Aku sedang berusaha menghubungi seseorang untuk aku undang tanda tangan perjanjian kontrak. Aku merasa aku harus bisa menyampaikan pesan ini kepadanya. Sejenak, aku membaca usianya 40 tahun! Aku langsung tutup telepon, karena maksimal usia untuk lulusan S1 adalah 35 tahun. Aku baca, didalam ada form pengajuan deviasi yang sudah ditandatangani kantor pusat..

"Ooohh... Okay, berarti Bapak ini sudah bisa ditelpon lagi"

Aku mulai memencet tuts-tuts telepon... Tetap saja tidak ada nada sambung... Aku baca lagi CVnya, aku menemukan nomer telepon rumahnya. Tidak pantang menyerah, aku tekan nomer telepon rumahnya ... Dan, akhirnya tersambung, terdengar suara perempuan disana:

"Halo.."
"Halo..., Saya Gita dari SDM Bank **** , Bisa bicara dengan Bapak **** ?"
"Bapak lagi kerja di Pandaan, saya sambungkan ke Ibu aja ya Mbak?"
"Ok..." (Aku berpikir, tidak masalah aku sampaikan ke istrinya, pasti ia akan menyampaikan)
"Ya Mbak, saya istrinya, ada apa ya?" (Sang Istri berbicara sambil menggendong anaknya yang balita, karena terdengar suara anaknya menangis, Ibunya berbicara denganku sambil menenangkan buah hatinya)

Saya memperkenalkan diri lagi dan saya menyampaikan kelengkapan dokumen yang harus dibawa Bapak. Ibu itu meminta tolong anaknya untuk mencatat semua. Sesekali, anaknya yang ia gendong, berbicara di telepon hanya untuk bicara, "Haloo..halo..Assalamualaikum.."

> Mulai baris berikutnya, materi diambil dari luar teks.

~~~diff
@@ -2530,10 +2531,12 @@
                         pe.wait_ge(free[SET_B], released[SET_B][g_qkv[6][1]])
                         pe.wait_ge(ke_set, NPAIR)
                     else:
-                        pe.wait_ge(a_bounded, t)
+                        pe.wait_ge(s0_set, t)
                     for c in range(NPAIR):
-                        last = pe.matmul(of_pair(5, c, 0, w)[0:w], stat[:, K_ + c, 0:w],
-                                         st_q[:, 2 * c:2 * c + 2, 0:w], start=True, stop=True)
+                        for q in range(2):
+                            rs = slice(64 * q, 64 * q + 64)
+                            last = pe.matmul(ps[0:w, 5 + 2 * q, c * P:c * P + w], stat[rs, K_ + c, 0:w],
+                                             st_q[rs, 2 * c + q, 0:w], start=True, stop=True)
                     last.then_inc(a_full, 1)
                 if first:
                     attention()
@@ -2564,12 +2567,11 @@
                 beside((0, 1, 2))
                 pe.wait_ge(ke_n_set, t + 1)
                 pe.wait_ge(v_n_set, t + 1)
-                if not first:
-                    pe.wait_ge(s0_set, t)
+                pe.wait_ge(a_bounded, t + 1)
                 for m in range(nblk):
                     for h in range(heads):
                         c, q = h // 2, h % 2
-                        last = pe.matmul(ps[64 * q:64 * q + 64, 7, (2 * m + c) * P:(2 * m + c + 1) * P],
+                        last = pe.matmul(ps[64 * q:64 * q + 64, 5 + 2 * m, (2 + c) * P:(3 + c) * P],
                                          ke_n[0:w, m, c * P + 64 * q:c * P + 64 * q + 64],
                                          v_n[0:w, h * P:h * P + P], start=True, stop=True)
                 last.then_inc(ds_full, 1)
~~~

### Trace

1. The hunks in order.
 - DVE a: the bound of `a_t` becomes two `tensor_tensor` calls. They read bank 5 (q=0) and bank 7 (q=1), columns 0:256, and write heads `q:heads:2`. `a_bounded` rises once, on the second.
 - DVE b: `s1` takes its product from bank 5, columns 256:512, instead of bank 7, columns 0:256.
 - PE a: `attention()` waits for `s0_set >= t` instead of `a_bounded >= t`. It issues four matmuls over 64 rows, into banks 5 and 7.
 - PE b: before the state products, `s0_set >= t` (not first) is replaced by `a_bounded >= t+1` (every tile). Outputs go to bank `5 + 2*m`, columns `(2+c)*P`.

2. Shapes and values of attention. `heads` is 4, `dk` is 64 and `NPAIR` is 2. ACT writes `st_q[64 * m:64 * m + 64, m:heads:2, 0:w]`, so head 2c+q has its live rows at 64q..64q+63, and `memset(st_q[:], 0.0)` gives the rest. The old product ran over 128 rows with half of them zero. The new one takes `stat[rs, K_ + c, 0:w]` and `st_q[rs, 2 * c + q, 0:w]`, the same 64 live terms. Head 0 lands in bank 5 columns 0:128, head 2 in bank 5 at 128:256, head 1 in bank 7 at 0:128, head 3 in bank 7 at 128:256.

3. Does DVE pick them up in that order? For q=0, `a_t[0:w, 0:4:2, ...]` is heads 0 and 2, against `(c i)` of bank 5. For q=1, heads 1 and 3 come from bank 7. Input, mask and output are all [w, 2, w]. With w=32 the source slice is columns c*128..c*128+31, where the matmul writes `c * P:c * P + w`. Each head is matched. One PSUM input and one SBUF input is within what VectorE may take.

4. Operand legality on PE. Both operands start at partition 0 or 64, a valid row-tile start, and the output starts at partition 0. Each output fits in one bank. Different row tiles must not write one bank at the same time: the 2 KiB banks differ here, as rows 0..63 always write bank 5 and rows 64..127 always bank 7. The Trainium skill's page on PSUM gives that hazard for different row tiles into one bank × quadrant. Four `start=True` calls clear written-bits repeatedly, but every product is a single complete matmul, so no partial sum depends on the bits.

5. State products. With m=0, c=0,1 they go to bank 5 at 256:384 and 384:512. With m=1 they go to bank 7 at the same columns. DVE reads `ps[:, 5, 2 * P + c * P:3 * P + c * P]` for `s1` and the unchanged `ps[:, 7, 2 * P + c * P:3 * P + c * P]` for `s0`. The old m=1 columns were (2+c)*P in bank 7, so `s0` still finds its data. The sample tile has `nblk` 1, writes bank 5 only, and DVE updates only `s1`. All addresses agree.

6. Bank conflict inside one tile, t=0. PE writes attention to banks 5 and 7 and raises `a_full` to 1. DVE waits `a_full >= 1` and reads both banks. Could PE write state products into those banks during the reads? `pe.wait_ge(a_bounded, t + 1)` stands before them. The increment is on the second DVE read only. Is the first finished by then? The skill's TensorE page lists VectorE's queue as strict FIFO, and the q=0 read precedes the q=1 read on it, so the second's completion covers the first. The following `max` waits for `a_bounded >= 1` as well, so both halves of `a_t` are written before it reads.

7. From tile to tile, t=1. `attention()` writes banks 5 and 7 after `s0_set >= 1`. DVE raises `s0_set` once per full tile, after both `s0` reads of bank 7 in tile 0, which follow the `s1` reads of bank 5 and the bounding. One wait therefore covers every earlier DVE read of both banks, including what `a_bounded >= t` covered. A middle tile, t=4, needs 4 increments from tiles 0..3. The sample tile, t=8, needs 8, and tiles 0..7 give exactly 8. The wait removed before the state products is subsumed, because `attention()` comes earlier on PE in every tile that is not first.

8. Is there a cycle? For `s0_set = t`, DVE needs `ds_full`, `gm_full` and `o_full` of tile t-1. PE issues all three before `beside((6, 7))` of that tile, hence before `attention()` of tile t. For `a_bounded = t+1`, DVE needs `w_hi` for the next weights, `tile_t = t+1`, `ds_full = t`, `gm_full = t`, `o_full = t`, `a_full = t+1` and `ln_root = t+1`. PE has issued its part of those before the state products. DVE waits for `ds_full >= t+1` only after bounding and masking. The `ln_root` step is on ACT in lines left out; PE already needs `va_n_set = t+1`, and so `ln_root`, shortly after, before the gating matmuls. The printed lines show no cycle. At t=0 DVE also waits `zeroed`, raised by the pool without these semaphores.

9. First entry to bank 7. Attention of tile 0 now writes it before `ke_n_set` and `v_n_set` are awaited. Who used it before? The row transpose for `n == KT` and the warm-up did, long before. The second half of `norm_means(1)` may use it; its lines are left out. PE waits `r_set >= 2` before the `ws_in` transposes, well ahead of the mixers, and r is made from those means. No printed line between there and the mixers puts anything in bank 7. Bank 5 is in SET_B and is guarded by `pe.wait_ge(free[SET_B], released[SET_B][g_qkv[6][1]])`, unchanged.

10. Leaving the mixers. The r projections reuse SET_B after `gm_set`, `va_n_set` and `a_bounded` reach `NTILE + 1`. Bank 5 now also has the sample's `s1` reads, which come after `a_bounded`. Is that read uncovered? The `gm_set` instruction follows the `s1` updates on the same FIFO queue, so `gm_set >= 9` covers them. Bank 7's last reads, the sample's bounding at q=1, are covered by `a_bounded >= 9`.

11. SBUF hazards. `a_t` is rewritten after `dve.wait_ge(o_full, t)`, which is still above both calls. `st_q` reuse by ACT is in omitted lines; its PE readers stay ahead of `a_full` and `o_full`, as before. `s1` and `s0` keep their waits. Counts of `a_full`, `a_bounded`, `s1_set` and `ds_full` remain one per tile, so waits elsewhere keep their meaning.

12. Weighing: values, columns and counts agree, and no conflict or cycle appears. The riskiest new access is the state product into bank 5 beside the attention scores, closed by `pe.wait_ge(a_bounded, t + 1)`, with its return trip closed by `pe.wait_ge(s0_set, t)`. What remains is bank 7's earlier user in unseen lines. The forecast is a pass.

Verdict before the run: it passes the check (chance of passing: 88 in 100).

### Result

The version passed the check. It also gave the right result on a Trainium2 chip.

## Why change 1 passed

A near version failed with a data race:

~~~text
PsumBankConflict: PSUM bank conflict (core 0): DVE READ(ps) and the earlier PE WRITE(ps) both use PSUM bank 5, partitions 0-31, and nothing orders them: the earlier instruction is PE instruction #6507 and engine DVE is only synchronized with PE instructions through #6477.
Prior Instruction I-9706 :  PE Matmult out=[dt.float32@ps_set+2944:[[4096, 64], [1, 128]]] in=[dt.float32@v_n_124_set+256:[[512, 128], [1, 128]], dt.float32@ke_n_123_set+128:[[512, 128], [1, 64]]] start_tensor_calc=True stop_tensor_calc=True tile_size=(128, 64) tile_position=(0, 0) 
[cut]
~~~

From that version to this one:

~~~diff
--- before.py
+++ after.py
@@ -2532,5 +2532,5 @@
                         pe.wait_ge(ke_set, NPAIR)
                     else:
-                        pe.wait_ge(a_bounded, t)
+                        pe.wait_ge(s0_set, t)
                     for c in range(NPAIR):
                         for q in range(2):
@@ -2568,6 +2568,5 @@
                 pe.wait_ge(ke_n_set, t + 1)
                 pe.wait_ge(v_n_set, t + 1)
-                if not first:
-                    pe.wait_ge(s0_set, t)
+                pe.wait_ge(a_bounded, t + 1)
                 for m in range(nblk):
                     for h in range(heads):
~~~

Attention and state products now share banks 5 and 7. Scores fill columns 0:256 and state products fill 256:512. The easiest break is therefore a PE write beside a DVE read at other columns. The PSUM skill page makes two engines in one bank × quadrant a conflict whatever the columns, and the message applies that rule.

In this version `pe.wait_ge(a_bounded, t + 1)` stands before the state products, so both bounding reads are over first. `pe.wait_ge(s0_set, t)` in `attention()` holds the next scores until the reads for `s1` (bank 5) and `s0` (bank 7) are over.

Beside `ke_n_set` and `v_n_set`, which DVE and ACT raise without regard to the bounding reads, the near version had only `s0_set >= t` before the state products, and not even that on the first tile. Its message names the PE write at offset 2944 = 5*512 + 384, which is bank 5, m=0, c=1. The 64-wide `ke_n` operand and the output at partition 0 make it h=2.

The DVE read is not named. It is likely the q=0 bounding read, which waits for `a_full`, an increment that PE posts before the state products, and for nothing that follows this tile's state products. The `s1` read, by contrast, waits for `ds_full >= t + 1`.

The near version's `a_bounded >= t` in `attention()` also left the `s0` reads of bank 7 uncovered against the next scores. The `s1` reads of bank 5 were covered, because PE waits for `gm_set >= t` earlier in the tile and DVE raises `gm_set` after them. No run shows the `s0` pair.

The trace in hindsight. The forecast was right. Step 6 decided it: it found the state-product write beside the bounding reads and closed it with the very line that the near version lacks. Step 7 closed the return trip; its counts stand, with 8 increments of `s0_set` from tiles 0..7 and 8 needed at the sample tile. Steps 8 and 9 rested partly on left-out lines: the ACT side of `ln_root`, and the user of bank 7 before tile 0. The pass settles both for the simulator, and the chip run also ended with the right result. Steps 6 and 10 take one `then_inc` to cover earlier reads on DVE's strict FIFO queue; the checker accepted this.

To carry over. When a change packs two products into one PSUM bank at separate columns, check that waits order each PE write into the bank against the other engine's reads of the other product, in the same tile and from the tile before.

Lucu sekali suaranya, saya membalasnya dengan, "Ini sapa namanya?". Kemudian ibunya meminta maaf, sembari berkata, "Maaf ya mbak, anak saya yang paling kecil, selalu ingin tahu. Sudah ya Nak, ini telpon buat Bapak, sayang.."

Ibu itu sabar sekali..

Akhir kata, saya bilang : "Ibu, besok tolong Bapak datang ke Kantor *** , Jalan *** , Untuk menandatangani perjanjian kontrak, pukul 1 siang. Bapak diterima sebagai RO dan ditempatkan di Pandaan"

Sontak Ibu itu berkata dengan agak berteriak, "Ya Allah, alhamdullillahirobbilalamin... Ya Allah, makasih atas berita baik ini, Nak.. Bapak dapat kerjaan yang lebih bagus, Ya Allah Makasih Ya Allah... Mbak, makasih ya buat berita baik ini"

Mataku berkaca-kaca mendengar itu semua, tak terasa menetes sebutir-dua butir... Aku berkata, "Sama-sama ibu, saya ikut senang"

Kemudian Ibu itu becerita, "Mbak, anak kami itu 3, yang kasih makan cuma Bapaknya aja. Saya sendiri ada toko kecil-kecilan dirumah. Saya senang Bapak dpt kerjaan yang lebih baik, maaf ya Mbak curhat.. Makasih ya Mbak.."

Saya bilang, "Namanya juga rejeki, gak akan lari kemana, Ibu. Oke Ibu, tolong sampaikan ke Bapak ya, Besok datang untuk ttd kontrak, saya tunggu Ibu.. Selamat Malam.."

Samar-samar terdengar diujung telepon, Ibu itu masih berucap syukur pada DIA, dan ia menangis bahagia.. Begitu juga aku..

* * *

Telepon aku tutup dan aku menangis..

Aku membaca personal file Bapak itu: Beliau berumur 40 tahun, bekerja sebagai penagih di kota Pandaan dengan gaji 1 juta sebulan, anak pertamanya sudah kuliah D3 di PTN Malang, Anak keduanya duduk dibangku SMP, anak ketiga masih berusia 2 tahun. Istri dan kedua anaknya di Probolinggo..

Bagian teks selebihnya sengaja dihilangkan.